Could you return each line of the material that has "scores" in it?
━━━━━━━━━━━━━━━━
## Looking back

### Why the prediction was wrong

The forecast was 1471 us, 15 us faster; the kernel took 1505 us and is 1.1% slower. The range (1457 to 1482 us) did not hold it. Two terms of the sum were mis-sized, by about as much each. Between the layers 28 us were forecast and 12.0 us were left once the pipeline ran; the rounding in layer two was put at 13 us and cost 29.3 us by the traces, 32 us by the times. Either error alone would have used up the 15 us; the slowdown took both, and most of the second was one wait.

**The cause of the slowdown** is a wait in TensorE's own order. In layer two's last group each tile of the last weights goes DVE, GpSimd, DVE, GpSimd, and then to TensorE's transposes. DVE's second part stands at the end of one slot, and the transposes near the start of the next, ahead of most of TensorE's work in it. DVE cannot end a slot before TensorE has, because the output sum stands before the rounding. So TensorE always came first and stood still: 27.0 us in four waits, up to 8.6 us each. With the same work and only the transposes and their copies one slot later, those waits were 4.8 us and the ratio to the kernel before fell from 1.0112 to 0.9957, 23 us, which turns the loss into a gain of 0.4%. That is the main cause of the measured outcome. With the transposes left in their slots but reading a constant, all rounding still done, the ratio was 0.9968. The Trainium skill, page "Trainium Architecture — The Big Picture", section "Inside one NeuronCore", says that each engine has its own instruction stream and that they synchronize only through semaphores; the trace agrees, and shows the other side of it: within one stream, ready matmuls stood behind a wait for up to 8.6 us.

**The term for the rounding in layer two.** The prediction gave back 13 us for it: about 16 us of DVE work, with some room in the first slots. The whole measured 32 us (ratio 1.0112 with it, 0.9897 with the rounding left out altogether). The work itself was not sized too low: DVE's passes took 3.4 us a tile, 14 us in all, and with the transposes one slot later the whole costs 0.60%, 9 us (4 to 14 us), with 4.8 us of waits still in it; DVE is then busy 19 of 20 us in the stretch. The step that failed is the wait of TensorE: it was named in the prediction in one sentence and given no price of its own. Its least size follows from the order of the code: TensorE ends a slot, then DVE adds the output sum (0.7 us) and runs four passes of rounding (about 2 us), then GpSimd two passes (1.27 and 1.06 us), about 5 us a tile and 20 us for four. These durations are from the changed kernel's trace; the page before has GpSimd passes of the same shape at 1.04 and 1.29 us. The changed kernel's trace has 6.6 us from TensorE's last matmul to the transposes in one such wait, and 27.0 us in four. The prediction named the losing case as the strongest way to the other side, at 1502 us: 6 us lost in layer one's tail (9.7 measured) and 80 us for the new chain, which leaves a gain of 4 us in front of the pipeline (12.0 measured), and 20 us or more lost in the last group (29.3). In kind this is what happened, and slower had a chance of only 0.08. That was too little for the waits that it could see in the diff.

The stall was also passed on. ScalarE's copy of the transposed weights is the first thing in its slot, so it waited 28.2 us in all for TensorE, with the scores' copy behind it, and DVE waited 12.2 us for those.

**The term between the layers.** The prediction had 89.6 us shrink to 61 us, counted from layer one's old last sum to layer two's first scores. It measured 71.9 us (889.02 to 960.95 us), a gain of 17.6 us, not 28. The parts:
━━━━━━━━━━━━━━━━
Reply to the exercise ->
The stall was also passed on. ScalarE's copy of the transposed weights is the first thing in its slot, so it waited 28.2 us in all for TensorE, with the scores' copy behind it, and DVE waited 12.2 us for those.
**The term between the layers.** The prediction had 89.6 us shrink to 61 us, counted from layer one's old last sum to layer two's first scores. It measured 71.9 us (889.02 to 960.95 us), a gain of 17.6 us, not 28. The parts:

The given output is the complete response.